Experts now believe the UK is headed for its biggest economic slump since 1709, so just what the chuff did happen in 1709? Well, Europe became gripped by something called 'The Great Frost' when the country was hit by a deep freeze that spread to the continent to become Europe's worst winter in 500 years.
The frozen River Thames |
It began in early January and lasted for three months and sparked food shortages, thousands of deaths, and a huge deficit to the economy. People ice-skated on the River Thames, which (like all rivers in all our cities at the time) was vital to trade. The continent was cut off, church bells shattered when rung, a flu epidemic took hold and a panic-buying fury left a population without cereals, vines, vegetables, fruit trees, flocks of sheep, and herds of cattle.
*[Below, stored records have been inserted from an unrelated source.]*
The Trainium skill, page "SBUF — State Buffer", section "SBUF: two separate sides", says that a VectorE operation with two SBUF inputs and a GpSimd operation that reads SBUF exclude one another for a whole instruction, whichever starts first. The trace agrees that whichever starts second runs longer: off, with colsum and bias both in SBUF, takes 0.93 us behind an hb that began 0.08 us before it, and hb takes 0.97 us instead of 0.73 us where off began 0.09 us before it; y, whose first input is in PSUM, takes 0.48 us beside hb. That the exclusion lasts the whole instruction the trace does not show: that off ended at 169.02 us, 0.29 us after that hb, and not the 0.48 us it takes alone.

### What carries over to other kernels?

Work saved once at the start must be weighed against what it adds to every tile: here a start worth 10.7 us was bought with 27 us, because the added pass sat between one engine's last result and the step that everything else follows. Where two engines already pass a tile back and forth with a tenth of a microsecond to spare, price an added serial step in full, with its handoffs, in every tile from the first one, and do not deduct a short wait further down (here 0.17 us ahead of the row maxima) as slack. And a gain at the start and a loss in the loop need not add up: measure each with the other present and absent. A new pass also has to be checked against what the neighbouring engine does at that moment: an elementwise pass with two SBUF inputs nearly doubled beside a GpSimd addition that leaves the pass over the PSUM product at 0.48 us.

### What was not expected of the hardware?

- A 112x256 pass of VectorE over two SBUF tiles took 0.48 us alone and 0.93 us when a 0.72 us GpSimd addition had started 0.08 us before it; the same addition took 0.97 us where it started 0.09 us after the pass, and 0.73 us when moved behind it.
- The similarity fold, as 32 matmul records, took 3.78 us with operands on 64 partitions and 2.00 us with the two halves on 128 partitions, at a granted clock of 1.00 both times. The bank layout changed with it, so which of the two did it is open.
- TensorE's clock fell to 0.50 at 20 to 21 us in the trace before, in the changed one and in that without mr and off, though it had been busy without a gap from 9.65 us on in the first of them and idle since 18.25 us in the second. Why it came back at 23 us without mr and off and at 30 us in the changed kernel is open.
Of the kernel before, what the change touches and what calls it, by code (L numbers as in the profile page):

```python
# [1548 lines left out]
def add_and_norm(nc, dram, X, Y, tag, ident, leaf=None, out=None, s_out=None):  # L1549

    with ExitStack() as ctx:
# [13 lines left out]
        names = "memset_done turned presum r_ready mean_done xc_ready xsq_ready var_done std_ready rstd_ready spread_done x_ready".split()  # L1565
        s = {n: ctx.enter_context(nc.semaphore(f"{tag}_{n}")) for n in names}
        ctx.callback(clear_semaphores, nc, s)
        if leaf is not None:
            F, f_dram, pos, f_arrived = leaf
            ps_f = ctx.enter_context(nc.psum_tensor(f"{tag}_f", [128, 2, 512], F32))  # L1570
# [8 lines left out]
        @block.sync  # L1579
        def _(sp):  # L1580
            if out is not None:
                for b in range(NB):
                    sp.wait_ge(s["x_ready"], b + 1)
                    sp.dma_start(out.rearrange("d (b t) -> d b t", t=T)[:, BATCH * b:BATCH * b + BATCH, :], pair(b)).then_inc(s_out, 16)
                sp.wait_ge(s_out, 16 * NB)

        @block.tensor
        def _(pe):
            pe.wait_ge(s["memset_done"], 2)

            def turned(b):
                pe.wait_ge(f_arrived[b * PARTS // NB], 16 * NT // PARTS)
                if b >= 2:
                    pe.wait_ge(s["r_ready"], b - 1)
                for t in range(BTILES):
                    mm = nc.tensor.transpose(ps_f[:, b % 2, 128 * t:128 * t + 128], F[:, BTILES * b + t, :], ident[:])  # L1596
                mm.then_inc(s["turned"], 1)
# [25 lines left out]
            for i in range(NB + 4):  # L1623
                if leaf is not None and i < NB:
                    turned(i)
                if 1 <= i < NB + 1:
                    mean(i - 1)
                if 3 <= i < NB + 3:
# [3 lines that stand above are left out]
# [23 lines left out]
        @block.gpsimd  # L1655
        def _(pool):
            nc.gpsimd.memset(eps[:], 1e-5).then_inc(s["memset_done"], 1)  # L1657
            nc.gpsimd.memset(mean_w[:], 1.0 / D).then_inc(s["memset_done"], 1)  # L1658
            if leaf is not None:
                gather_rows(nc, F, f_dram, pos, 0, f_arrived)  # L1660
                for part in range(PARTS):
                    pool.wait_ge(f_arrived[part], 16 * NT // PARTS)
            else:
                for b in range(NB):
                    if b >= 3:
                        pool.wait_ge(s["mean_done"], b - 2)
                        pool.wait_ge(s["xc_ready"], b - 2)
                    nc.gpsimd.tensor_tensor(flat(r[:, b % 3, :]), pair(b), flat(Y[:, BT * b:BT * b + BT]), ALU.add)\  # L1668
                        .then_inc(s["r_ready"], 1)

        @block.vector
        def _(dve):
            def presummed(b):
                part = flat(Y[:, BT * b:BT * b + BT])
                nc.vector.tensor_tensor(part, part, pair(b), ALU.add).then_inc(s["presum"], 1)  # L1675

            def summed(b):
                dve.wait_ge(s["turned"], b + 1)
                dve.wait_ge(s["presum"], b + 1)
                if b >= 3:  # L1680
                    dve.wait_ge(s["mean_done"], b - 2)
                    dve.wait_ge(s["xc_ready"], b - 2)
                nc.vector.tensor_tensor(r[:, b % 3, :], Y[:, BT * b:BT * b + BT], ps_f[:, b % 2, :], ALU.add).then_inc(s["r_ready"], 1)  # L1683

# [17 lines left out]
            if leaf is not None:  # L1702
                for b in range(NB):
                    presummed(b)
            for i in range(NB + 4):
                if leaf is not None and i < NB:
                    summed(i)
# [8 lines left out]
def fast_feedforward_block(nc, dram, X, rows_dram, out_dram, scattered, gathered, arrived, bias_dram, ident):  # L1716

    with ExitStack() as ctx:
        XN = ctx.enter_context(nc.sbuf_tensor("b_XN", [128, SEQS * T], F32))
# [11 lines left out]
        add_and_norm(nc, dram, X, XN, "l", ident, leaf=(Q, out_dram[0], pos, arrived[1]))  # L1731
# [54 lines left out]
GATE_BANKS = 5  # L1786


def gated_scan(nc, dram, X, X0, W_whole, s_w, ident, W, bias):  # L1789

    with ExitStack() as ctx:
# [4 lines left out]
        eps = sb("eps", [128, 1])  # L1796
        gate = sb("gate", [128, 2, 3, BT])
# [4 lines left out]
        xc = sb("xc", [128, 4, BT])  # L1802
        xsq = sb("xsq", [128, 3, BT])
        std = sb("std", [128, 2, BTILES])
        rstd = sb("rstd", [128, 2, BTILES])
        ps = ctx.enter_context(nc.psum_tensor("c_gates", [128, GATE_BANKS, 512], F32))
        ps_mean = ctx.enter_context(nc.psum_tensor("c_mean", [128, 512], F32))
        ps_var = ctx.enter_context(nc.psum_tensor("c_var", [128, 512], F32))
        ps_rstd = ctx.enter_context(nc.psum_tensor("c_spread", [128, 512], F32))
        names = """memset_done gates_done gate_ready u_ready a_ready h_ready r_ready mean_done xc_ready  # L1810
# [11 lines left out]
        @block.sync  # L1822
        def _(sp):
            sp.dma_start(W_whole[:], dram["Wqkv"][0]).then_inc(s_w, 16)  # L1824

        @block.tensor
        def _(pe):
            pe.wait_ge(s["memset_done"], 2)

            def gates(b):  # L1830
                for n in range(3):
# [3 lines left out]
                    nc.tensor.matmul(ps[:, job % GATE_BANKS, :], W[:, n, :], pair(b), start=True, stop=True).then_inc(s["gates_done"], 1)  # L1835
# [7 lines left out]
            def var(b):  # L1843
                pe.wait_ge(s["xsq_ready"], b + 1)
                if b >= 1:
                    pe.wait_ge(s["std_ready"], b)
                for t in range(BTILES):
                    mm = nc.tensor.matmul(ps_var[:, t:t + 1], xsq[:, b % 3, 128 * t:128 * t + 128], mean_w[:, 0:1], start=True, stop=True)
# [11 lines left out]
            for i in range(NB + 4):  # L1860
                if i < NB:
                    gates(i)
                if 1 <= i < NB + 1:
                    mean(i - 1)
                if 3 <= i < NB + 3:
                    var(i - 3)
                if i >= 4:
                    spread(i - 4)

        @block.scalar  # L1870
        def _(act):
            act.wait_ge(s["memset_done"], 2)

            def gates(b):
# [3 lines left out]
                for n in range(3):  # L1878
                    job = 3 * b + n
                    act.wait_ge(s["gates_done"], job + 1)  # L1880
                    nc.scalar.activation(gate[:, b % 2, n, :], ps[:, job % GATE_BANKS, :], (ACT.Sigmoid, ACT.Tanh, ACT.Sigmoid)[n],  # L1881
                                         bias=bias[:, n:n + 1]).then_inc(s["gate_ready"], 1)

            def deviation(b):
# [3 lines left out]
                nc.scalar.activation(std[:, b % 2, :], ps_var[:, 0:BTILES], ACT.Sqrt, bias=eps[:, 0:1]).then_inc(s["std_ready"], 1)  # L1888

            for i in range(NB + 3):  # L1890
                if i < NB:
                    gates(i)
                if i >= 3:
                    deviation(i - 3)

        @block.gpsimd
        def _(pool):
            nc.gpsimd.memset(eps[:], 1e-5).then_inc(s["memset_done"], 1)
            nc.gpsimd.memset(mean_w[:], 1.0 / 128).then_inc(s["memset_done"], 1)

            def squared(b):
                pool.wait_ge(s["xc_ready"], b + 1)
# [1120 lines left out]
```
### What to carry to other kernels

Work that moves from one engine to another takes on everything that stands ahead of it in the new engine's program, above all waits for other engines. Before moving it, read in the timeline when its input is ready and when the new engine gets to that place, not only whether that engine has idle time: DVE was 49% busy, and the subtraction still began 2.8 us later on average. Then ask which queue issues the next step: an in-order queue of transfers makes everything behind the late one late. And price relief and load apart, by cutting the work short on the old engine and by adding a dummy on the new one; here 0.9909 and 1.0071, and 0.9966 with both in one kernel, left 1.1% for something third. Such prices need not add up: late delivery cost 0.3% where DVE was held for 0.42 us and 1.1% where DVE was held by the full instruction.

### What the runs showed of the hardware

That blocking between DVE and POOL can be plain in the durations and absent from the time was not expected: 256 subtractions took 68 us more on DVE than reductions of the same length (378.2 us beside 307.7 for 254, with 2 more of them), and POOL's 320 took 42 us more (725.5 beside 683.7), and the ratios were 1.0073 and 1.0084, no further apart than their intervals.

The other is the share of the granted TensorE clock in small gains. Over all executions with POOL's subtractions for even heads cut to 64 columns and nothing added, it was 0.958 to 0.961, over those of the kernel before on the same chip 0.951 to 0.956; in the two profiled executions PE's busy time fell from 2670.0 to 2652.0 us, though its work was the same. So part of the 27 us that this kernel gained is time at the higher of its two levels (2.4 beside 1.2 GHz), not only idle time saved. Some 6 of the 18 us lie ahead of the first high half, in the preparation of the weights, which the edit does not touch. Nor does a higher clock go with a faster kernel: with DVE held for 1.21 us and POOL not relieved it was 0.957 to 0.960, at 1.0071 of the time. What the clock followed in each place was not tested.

With agricultural land frozen, the situation sparked hikes in grain prices, with prices rising six-fold during the course of the year.
The Tyne Bridge, Newcastle |
Scientists and historians still debate the cause of the extreme cold, a number of volcanoes around Europe had erupted, including Santorini (in the eastern Mediterranean), Teide (on the Canary Islands), and Vesuvius (near Naples). Huge quantities of dust and ash in the atmosphere reduced the amount of sunlight reaching the Earth. The year 1709 also falls within the period known by climatologists as the Maunder Minimum (1645-1715), when the sun’s emission of solar energy was significantly diminished.
In 2020, the same economic conditions have returned, except we're not skating on our frozen rivers, we're isolated indoors with mountains of toilet paper and numerous streaming services.
So could we do any worse than 1709? How much further back in history do we need to look for what could be the next viable comparison in economic terms if our present crisis worsens?
Well if we get the lift on lockdown wrong it would appear The Great Famine of 1315 could soon feature on our daily dose of government graphs. The famine centered on a sequence of harvest failures in 1315, 1316 and 1321, combined with an outbreak of the murrain sickness amongst sheep and oxen between 1319–21 and the fatal ergotism fungi amongst the remaining stocks of wheat. In the ensuing famine, many people died (historians debate the toll, but it is estimated that 10–25% of the population of most cities and towns died as a result) and the peasantry were said to have been forced to eat horses, dogs and cats as well to have conducted cannibalism against children, although these last reports are usually considered to be exaggerations.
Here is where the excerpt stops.